门猛地被推开,完颜烈推门携着风雨闯进来,笑声不断,却冷意连连。
“烈王公。”
越湛首先站起来,眉头紧锁着。
殷诀清的表情并不意外,低头兀自喝着水。
完颜烈扫视了一圈室内,并不见陆见微人影,嘴角下撇了几分,“怎么不见裕和公主,难道说她不在这里么?”
殷诀清没有说话,也没有理会完颜烈的嚣张态度。
越湛站在原地,看着他在殷诀清的寝室内四处走动,不禁冷语:“烈王公莫非不知道这是谁的庄子,进来便是这般作态,未免让人失望了些。”
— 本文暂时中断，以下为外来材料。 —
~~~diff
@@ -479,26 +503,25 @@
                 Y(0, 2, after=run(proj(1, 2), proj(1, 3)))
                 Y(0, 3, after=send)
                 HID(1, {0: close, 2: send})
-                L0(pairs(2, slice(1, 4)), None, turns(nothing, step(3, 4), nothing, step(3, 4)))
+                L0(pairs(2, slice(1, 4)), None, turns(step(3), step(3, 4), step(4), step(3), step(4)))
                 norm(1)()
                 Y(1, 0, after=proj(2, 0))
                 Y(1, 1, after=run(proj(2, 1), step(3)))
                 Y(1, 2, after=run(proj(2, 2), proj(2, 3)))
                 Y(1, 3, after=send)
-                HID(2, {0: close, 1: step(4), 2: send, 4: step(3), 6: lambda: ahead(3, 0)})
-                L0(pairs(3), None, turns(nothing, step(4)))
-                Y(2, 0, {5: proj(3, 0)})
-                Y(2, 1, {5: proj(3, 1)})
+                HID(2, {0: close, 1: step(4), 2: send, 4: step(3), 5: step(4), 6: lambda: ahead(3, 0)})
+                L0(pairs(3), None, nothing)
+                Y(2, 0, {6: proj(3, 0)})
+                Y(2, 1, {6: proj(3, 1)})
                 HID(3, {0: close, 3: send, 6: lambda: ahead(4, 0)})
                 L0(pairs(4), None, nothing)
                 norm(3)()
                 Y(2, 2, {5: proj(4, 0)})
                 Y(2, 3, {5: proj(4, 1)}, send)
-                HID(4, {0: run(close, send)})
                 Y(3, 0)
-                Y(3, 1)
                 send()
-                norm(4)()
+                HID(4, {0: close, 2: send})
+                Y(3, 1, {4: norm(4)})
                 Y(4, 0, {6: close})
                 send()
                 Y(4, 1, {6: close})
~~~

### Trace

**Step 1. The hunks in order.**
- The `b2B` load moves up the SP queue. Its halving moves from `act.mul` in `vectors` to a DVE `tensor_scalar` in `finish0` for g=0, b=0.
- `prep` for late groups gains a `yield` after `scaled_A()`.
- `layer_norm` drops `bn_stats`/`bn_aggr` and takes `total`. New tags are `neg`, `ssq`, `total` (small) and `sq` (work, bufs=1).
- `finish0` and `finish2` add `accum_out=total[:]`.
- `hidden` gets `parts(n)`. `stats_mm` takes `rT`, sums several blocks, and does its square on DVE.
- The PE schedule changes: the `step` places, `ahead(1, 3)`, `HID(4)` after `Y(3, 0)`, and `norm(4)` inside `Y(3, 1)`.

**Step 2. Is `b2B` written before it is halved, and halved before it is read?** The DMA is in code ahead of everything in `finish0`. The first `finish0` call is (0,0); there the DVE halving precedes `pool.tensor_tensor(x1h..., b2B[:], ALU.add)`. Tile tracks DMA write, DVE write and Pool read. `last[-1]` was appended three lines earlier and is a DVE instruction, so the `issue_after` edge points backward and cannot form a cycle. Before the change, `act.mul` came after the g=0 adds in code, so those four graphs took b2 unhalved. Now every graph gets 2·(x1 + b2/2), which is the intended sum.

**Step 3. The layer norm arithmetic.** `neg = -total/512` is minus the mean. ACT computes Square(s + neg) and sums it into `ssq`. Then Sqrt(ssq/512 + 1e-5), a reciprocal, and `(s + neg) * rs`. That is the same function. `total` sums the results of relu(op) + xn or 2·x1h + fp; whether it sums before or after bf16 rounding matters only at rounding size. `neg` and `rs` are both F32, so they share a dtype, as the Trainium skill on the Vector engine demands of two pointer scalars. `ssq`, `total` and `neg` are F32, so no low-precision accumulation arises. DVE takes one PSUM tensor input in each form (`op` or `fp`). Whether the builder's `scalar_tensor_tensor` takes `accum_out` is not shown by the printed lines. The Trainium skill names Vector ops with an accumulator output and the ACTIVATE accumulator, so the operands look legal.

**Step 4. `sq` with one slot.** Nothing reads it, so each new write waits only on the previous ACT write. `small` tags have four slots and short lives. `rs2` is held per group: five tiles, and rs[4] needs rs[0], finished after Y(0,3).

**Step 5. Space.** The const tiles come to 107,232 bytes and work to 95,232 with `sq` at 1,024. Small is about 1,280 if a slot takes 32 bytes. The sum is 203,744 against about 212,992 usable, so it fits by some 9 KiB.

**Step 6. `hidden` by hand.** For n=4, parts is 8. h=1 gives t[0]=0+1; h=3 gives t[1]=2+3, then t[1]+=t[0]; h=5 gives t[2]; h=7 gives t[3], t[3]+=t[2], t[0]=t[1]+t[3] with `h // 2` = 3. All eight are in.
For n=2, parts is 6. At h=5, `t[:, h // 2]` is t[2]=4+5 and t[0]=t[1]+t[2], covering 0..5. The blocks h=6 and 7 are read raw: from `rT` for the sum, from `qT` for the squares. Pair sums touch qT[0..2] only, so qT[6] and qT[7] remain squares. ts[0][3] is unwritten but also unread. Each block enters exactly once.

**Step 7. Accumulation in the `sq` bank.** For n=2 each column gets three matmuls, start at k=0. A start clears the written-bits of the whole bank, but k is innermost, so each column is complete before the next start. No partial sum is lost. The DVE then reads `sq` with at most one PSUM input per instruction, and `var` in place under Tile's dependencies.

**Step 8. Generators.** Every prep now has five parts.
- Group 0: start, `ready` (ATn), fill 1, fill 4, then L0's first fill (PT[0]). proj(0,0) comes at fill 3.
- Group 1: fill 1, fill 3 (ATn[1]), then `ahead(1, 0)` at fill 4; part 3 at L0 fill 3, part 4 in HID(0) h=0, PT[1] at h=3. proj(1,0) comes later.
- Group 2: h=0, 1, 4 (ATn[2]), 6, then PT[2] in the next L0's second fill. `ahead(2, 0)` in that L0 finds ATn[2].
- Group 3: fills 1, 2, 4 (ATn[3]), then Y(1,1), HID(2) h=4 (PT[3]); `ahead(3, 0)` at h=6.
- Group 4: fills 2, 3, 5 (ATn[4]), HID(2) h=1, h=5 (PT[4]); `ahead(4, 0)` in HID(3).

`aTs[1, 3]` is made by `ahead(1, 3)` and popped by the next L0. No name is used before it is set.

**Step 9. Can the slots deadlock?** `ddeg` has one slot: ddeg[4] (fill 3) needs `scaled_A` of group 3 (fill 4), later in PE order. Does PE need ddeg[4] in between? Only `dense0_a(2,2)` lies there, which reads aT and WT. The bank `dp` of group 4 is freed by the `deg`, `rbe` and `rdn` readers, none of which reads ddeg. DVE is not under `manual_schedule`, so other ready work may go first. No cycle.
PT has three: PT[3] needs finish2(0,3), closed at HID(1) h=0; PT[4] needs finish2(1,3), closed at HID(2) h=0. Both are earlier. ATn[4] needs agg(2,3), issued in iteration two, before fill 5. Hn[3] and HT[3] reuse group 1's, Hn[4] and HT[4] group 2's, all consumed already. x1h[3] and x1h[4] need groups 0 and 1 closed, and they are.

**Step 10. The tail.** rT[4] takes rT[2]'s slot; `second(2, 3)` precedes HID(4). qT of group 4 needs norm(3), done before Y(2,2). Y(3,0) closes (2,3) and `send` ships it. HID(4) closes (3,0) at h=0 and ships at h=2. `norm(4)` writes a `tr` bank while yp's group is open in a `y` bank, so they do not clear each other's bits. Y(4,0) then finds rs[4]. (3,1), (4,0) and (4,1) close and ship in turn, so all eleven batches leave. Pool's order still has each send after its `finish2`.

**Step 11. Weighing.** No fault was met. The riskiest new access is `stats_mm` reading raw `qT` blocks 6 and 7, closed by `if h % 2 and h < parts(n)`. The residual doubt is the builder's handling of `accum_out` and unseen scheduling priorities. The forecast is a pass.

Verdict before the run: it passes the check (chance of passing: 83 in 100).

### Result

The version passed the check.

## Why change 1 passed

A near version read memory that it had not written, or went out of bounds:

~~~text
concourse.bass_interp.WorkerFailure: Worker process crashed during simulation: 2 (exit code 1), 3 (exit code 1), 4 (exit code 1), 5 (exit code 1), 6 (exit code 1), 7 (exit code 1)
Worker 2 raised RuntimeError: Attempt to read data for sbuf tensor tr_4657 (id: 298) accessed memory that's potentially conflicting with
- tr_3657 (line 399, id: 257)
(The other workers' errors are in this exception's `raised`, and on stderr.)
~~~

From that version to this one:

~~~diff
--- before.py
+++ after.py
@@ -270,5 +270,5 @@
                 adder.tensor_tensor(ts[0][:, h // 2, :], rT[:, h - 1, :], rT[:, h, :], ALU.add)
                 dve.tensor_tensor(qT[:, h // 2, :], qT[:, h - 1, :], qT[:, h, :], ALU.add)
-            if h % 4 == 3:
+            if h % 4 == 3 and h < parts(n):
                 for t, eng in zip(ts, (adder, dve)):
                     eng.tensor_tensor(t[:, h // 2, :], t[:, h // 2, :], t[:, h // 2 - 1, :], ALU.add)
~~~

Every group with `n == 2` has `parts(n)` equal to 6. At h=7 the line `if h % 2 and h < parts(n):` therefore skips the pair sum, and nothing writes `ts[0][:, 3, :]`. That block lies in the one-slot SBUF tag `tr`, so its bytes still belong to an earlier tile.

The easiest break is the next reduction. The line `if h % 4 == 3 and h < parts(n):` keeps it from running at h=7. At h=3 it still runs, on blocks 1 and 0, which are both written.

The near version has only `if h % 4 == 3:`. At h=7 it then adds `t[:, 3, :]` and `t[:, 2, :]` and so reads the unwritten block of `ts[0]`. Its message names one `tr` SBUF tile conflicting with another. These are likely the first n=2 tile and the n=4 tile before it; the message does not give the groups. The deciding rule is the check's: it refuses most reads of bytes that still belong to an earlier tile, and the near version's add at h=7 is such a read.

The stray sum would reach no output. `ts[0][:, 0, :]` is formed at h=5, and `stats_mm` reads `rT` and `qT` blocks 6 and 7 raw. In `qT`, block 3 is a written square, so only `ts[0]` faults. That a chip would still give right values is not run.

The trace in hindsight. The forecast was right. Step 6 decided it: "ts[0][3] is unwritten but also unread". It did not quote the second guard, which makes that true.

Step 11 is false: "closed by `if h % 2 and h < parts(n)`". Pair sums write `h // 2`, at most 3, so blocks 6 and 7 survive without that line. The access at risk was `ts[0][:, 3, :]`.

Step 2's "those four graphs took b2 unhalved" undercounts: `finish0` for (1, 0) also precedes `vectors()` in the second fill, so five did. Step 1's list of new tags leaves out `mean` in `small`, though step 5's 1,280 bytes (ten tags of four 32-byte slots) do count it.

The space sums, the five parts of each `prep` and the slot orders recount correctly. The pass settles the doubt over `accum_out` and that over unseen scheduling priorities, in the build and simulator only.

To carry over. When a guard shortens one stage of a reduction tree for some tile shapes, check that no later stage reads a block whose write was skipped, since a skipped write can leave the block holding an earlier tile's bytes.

完颜烈回头挑眉,笑容不减,“怎么会,只是几日没见到裕和公主,有些想念罢了。”
越湛讥嘲:“即便是要联姻,裕和公主也是嫁给戎国王,同烈王公有何干系?”
“怎么会没有关系?我戎国向来有父死子继的传统,公主嫁入我戎国,待我登上王位,就是我的王后了。”
一声咳嗽让越湛没有紧跟着开口,殷诀清的声音有些低,但是室内安静,倒也听得清楚。
“那就要看看,烈王公是想要王位,还是要美人了。”
完颜烈嘴角僵了一下,看殷诀清风轻云淡的神色,似乎没想到他真的会插手这件事情。
“吹寒公子这样是不是未免不厚道了些,毕竟裕和公主人都不在此处,便被你决定了去处,若是公主自愿同我一道去戎国呢?”
“她不想。”
殷诀清否认地迅速。
完颜烈语气更嚣张了,态度十足挑衅,在距离殷诀清只有一掌的距离停了下来,居高临下地俯视着他,“吹寒公子还没有问过,怎么知道公主是不是真的不想?”